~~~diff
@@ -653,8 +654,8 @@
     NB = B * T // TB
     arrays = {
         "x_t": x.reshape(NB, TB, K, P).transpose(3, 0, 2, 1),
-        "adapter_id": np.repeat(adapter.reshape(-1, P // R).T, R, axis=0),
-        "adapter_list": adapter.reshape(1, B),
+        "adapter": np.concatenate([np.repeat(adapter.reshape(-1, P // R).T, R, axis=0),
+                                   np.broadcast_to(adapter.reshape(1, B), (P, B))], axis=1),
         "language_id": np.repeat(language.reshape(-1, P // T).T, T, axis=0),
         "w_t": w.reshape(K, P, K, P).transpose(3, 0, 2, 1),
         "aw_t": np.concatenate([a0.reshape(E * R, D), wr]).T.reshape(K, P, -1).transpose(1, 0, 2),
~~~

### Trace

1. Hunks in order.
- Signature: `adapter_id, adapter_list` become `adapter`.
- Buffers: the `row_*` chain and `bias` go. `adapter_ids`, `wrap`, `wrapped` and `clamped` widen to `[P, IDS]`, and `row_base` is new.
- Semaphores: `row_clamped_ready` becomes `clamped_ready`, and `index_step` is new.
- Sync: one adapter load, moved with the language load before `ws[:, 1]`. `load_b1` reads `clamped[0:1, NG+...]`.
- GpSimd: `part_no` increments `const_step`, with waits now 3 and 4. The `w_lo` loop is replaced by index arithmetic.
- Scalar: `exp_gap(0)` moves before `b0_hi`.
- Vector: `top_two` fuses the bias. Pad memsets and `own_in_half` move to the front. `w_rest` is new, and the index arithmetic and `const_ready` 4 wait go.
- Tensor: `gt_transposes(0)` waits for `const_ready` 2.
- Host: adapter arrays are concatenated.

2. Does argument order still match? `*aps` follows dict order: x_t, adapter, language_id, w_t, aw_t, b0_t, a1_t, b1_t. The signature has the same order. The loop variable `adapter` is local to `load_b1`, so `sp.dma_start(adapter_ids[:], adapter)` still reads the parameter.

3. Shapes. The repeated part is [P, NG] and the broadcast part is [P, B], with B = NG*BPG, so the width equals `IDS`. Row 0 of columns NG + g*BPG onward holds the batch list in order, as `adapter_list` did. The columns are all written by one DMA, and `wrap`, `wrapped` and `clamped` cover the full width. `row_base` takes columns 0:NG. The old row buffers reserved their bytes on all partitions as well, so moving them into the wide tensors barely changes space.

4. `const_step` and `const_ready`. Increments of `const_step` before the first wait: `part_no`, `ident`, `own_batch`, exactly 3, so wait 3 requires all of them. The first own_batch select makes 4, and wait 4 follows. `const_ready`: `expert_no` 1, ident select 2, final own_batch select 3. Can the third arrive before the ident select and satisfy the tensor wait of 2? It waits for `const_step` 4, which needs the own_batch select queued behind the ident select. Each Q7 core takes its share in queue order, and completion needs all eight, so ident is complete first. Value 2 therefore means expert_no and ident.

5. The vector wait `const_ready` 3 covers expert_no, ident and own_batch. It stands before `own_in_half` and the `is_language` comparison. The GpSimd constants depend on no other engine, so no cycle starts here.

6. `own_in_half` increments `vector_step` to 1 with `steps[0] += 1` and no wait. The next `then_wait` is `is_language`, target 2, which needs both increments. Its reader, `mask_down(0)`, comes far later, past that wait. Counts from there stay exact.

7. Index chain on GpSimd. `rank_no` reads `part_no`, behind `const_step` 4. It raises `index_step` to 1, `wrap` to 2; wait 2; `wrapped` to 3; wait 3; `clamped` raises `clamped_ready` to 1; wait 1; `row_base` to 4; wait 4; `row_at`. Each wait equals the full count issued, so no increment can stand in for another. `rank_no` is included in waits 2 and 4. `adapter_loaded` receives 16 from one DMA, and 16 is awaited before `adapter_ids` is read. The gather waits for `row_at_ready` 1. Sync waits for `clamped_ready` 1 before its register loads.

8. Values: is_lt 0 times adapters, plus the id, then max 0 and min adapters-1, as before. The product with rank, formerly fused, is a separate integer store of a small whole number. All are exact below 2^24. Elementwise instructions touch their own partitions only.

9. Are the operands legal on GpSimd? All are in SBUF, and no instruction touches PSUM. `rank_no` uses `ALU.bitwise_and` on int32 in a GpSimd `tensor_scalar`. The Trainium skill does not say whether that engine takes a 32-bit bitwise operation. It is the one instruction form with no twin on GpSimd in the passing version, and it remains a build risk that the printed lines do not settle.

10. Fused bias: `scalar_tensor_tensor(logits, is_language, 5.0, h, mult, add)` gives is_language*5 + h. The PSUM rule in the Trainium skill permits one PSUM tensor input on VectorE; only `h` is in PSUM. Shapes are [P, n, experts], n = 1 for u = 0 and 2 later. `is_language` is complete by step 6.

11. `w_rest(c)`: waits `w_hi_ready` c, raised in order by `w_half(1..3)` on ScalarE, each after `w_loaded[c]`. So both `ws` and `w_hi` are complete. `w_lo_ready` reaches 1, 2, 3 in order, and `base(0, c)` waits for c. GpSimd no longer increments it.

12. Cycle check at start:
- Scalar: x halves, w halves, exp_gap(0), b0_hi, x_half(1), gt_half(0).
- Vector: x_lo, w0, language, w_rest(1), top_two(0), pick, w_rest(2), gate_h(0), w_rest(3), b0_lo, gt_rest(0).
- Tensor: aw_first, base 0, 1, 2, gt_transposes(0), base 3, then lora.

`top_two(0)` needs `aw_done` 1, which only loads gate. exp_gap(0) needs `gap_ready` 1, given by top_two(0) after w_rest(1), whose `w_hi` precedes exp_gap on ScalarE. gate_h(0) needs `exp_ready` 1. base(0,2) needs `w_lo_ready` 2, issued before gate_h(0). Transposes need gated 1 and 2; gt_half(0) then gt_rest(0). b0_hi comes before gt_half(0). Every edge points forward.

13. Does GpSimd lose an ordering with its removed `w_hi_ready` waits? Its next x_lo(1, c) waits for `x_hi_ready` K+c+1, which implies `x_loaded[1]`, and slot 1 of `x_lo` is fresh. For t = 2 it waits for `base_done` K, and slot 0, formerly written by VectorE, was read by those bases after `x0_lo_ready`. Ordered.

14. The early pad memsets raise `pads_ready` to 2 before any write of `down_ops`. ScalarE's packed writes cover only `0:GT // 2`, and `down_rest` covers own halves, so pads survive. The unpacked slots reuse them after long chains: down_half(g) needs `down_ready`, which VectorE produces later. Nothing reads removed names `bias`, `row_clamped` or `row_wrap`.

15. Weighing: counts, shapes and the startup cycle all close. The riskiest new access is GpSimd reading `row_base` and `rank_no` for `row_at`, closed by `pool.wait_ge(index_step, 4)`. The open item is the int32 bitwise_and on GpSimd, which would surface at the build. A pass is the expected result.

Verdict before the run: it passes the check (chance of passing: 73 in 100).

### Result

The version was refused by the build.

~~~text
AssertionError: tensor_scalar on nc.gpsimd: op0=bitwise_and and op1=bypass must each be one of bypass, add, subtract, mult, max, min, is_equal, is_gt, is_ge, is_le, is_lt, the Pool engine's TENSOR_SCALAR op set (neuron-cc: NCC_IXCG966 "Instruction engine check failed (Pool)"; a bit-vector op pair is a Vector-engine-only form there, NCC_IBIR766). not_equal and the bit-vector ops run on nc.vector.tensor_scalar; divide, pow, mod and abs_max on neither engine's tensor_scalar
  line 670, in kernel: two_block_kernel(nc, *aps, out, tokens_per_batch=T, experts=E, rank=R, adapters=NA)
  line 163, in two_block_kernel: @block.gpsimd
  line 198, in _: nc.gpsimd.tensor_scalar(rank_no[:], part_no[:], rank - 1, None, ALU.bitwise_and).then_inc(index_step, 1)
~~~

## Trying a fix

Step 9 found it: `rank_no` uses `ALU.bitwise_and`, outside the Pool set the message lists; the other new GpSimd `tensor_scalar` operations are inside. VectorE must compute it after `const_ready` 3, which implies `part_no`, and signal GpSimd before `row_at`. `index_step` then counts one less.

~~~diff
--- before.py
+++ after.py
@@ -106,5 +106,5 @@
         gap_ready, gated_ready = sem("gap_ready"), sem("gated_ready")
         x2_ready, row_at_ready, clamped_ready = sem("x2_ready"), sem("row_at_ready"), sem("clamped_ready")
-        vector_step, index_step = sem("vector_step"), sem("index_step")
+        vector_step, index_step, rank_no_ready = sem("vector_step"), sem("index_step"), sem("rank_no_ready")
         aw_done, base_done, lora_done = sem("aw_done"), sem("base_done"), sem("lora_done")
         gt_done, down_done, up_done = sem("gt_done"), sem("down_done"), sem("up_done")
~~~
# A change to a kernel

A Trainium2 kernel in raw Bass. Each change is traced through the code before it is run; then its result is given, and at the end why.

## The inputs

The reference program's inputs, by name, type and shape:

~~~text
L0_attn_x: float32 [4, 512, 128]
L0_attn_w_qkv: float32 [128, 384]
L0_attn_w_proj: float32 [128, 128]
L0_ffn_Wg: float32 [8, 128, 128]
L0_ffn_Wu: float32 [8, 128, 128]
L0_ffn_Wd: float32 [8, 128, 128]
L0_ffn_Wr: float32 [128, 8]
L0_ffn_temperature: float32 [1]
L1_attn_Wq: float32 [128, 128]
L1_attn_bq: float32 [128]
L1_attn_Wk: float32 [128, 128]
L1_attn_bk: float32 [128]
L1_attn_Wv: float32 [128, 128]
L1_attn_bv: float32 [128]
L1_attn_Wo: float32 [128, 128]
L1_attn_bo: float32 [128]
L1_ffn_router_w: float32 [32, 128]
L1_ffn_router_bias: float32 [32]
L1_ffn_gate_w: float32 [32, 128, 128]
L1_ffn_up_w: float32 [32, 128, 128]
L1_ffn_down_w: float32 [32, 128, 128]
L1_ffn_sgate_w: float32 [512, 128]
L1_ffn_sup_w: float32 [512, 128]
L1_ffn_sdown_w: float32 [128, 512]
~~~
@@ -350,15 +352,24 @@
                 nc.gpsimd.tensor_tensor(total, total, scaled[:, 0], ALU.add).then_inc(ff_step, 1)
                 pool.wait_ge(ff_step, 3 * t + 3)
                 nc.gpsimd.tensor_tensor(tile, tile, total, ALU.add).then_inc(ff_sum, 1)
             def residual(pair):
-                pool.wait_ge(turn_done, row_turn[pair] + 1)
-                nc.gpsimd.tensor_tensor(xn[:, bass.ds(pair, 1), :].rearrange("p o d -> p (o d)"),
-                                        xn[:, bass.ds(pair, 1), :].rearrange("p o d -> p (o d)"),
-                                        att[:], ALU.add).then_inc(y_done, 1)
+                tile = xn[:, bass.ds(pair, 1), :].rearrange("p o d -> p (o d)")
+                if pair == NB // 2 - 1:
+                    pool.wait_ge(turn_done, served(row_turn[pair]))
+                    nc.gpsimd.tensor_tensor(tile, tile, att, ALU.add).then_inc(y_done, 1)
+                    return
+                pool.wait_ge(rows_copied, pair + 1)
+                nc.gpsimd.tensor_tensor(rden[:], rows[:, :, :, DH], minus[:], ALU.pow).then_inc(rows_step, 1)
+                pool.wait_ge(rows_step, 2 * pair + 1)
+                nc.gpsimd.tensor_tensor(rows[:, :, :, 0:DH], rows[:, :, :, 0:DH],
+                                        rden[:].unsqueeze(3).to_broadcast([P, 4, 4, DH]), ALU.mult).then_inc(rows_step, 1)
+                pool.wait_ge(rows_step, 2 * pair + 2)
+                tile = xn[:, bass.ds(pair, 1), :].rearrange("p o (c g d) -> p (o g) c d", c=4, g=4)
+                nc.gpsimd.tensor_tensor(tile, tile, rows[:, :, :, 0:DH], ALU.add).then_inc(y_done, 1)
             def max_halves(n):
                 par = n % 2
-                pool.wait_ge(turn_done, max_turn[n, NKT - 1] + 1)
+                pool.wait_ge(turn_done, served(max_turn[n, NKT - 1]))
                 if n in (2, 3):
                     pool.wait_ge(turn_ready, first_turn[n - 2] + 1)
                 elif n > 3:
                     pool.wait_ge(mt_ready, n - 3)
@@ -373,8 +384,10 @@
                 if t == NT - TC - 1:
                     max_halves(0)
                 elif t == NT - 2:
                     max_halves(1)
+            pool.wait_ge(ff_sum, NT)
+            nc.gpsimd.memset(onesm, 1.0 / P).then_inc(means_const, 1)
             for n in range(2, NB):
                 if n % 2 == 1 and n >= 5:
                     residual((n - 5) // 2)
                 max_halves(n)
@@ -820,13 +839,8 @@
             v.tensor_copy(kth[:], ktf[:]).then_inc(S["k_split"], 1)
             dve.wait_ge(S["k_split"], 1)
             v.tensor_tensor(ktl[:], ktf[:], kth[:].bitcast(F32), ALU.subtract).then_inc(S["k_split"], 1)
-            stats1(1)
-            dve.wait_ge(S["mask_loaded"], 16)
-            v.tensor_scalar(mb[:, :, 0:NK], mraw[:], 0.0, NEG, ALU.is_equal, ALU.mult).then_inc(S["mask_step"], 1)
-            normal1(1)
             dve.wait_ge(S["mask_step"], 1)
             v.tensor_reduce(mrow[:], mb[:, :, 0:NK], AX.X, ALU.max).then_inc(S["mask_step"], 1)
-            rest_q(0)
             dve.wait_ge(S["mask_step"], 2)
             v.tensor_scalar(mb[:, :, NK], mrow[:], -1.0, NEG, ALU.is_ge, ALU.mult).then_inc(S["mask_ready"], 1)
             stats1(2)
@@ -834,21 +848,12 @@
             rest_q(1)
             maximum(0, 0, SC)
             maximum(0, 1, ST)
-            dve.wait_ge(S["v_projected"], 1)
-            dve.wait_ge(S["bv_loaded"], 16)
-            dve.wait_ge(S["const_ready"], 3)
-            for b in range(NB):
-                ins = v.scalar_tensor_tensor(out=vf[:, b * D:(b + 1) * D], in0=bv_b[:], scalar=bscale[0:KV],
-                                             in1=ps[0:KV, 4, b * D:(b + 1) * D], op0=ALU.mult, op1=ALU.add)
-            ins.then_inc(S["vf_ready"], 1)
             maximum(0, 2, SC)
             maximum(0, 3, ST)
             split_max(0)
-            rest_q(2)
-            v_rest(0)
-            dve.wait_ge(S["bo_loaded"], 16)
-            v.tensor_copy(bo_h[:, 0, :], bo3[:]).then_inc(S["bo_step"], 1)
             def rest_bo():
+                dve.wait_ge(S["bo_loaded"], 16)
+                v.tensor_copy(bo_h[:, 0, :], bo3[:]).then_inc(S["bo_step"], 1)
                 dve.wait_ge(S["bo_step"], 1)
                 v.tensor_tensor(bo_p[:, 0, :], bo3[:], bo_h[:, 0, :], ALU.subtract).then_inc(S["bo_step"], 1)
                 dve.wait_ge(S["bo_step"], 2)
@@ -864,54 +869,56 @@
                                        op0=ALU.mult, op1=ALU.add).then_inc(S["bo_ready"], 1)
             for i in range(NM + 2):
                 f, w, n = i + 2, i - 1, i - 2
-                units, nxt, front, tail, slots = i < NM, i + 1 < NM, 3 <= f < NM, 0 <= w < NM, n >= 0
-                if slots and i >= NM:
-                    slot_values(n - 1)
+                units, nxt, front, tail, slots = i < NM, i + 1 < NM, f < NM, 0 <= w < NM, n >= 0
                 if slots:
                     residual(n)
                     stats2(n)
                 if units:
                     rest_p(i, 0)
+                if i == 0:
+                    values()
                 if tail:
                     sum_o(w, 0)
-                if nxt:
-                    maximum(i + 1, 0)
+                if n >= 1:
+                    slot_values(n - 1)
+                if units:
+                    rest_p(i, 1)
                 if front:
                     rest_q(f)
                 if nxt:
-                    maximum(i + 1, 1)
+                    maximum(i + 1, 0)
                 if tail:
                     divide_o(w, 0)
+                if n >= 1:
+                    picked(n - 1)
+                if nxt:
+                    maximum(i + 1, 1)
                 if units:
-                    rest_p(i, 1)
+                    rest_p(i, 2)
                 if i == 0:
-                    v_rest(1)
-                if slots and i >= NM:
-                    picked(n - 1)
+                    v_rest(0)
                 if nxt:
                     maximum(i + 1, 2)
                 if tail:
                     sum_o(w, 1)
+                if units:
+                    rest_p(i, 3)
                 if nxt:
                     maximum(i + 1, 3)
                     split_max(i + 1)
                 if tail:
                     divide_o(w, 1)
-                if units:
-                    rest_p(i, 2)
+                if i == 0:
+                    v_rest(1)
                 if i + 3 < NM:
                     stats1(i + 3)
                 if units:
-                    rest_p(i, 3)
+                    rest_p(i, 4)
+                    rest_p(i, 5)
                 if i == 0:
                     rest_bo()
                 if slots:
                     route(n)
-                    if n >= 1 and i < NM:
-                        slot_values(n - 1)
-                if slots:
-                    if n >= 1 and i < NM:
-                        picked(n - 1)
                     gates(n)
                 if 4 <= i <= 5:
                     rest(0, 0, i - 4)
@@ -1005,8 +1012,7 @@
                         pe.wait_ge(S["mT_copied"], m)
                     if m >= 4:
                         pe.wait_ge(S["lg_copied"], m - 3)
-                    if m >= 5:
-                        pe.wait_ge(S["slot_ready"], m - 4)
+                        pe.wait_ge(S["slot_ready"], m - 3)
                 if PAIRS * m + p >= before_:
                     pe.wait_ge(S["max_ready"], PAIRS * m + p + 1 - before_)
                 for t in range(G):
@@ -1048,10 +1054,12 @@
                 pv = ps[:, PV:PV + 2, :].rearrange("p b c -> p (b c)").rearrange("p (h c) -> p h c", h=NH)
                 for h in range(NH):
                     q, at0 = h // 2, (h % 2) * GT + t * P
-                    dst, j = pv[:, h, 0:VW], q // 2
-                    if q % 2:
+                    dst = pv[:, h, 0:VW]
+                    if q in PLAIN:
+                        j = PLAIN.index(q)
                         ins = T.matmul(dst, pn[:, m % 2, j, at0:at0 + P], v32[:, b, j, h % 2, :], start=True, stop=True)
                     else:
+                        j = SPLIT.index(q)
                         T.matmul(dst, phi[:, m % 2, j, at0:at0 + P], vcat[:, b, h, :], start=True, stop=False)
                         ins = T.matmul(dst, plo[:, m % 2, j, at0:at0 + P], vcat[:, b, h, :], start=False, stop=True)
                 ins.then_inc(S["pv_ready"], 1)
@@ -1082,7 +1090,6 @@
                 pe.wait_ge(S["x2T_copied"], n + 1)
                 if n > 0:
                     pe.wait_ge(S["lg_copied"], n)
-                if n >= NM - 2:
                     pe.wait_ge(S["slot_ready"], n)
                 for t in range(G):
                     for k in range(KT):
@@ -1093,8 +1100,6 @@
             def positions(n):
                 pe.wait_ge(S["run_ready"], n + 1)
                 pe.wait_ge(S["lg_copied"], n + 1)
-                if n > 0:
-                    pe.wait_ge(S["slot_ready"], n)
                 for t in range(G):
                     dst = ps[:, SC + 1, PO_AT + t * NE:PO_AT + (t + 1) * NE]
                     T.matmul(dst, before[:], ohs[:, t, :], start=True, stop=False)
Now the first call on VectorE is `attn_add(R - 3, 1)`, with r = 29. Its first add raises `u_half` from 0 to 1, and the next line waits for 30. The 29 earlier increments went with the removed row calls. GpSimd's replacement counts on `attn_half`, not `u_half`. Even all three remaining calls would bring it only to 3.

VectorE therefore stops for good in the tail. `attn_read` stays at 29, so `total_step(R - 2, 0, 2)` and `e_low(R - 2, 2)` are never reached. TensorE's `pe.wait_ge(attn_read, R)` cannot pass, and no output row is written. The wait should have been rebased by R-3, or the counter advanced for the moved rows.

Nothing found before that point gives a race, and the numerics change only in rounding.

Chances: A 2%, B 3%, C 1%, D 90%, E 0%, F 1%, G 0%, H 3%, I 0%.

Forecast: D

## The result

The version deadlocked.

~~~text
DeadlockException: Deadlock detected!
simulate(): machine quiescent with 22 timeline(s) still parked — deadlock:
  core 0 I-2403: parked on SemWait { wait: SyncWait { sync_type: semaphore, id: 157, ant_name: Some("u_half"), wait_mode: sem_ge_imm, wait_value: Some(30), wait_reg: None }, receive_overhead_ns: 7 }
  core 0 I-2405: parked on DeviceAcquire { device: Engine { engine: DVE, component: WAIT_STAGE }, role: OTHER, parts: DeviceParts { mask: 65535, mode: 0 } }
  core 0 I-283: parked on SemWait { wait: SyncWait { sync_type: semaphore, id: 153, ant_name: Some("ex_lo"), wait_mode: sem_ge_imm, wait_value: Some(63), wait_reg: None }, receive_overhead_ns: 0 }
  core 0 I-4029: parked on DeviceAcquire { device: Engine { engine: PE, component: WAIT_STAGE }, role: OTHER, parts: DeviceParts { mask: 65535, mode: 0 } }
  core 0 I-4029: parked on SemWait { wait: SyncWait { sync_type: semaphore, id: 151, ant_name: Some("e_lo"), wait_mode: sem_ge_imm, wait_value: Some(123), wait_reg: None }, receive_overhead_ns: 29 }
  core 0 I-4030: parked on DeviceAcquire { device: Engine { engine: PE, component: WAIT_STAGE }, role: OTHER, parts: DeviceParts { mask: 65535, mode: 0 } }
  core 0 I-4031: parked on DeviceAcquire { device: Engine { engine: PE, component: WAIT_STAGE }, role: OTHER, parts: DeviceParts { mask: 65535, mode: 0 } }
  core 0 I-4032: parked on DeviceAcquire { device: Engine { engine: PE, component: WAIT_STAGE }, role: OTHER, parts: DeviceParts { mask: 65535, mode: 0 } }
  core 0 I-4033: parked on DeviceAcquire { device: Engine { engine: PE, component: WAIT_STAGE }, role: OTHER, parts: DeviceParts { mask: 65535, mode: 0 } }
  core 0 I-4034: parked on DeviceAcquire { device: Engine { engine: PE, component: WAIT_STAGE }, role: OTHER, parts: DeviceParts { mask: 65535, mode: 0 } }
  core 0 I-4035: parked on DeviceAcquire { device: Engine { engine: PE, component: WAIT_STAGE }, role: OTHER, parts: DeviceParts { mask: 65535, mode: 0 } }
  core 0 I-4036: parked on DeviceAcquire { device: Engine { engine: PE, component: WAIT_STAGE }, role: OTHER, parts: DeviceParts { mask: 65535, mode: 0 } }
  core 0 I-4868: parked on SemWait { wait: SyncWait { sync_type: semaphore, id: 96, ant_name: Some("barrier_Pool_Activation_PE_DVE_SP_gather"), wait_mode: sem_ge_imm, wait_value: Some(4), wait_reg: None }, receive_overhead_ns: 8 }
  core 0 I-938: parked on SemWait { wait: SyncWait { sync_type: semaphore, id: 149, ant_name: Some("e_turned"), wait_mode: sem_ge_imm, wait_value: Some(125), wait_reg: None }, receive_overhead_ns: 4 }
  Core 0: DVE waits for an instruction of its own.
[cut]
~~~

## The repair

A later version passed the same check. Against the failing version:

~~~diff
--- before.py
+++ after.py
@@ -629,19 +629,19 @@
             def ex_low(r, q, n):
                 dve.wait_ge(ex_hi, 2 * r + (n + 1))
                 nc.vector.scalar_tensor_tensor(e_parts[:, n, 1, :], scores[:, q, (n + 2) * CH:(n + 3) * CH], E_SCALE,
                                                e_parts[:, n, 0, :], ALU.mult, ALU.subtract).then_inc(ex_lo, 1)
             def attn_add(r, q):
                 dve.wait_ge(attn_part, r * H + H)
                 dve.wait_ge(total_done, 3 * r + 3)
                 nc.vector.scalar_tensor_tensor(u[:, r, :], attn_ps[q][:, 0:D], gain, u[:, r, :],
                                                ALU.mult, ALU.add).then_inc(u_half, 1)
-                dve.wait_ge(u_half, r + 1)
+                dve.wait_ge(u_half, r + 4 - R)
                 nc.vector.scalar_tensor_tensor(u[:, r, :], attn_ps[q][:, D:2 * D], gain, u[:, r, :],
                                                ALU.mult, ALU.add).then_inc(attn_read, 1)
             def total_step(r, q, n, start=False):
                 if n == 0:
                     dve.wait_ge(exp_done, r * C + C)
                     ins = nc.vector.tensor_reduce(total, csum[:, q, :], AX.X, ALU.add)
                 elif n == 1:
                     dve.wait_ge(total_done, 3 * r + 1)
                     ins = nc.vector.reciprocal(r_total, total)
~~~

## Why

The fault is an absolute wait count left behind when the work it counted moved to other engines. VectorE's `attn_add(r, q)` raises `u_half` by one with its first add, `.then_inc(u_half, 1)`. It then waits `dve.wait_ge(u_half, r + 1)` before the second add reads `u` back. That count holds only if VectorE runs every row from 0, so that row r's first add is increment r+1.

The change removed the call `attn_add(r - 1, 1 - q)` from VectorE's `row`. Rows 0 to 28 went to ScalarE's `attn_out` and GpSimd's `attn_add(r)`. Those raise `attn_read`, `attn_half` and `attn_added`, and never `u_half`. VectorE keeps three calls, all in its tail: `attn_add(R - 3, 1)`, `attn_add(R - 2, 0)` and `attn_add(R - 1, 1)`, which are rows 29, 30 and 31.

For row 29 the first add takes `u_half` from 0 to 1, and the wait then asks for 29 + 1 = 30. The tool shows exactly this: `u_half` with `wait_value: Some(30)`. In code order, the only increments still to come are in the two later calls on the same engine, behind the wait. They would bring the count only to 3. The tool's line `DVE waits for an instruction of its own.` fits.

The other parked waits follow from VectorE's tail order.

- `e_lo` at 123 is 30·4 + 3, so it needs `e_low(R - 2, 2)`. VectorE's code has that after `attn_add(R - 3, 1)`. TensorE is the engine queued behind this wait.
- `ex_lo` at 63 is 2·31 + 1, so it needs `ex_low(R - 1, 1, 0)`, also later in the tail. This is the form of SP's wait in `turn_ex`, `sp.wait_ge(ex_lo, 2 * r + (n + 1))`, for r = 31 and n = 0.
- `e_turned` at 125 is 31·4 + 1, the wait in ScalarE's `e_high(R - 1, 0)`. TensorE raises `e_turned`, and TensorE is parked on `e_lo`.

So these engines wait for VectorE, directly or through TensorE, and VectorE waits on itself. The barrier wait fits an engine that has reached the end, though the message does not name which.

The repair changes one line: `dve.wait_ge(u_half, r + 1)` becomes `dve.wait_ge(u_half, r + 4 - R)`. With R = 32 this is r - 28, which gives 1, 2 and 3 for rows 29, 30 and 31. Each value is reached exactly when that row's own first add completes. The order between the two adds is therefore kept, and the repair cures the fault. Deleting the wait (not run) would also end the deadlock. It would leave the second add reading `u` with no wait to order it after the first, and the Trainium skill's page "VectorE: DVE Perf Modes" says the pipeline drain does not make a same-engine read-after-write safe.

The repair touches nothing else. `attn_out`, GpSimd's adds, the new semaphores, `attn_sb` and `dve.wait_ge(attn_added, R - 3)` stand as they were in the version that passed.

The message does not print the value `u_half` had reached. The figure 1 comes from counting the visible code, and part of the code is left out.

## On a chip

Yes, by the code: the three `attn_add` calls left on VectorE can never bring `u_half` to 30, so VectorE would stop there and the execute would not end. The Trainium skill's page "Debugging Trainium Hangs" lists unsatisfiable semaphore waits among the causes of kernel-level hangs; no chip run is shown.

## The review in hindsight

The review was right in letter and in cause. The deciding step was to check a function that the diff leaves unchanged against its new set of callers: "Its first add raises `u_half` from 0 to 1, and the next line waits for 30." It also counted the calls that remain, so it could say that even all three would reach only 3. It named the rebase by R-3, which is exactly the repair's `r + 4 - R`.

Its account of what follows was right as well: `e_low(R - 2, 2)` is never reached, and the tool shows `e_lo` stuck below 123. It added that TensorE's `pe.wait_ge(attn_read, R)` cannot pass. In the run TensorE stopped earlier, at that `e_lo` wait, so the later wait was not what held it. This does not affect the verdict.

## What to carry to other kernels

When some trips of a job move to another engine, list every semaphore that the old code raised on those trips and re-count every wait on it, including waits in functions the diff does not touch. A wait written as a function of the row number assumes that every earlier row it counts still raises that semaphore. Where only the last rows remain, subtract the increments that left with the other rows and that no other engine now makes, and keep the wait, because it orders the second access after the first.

◇ ◇ ◇ ◇ ◇ ◇ ◇

**Assignment:**
Please write out, exactly as they appear above, only the lines in the stretch from the line with "7. Index chain" through the line with "12. Cycle check".

**Your response:**
7. Index chain on GpSimd. `rank_no` reads `part_no`, behind `const_step` 4. It raises `index_step` to 1, `wrap` to 2; wait 2; `wrapped` to 3; wait 3; `clamped` raises `clamped_ready` to 1; wait 1; `row_base` to 4; wait 4; `row_at`. Each wait equals the full count issued, so no increment can stand in for another. `rank_no` is included in waits 2 and 4. `adapter_loaded` receives 16 from one DMA, and 16 is awaited before `adapter_ids` is read. The gather waits for `row_at_ready` 1. Sync waits for `clamped_ready` 1 before its register loads.

8. Values: is_lt 0 times adapters, plus the id, then max 0 and min adapters-1, as before. The product with rank, formerly fused, is a separate integer store of a small whole number. All are exact below 2^24. Elementwise instructions touch their own partitions only.

9. Are the operands legal on GpSimd? All are in SBUF, and no instruction touches PSUM. `rank_no` uses `ALU.bitwise_and` on int32 in a GpSimd `tensor_scalar`. The Trainium skill does not say whether that engine takes a 32-bit bitwise operation. It is the one instruction form with no twin on GpSimd in the passing version, and it remains a build risk that the printed lines do not settle.

10. Fused bias: `scalar_tensor_tensor(logits, is_language, 5.0, h, mult, add)` gives is_language*5 + h. The PSUM rule in the Trainium skill permits one PSUM tensor input on VectorE; only `h` is in PSUM. Shapes are [P, n, experts], n = 1 for u = 0 and 2 later. `is_language` is complete by step 6.

11. `w_rest(c)`: waits `w_hi_ready` c, raised in order by `w_half(1..3)` on ScalarE, each after `w_loaded[c]`. So both `ws` and `w_hi` are complete. `w_lo_ready` reaches 1, 2, 3 in order, and `base(0, c)` waits for c. GpSimd no longer increments it.

12. Cycle check at start:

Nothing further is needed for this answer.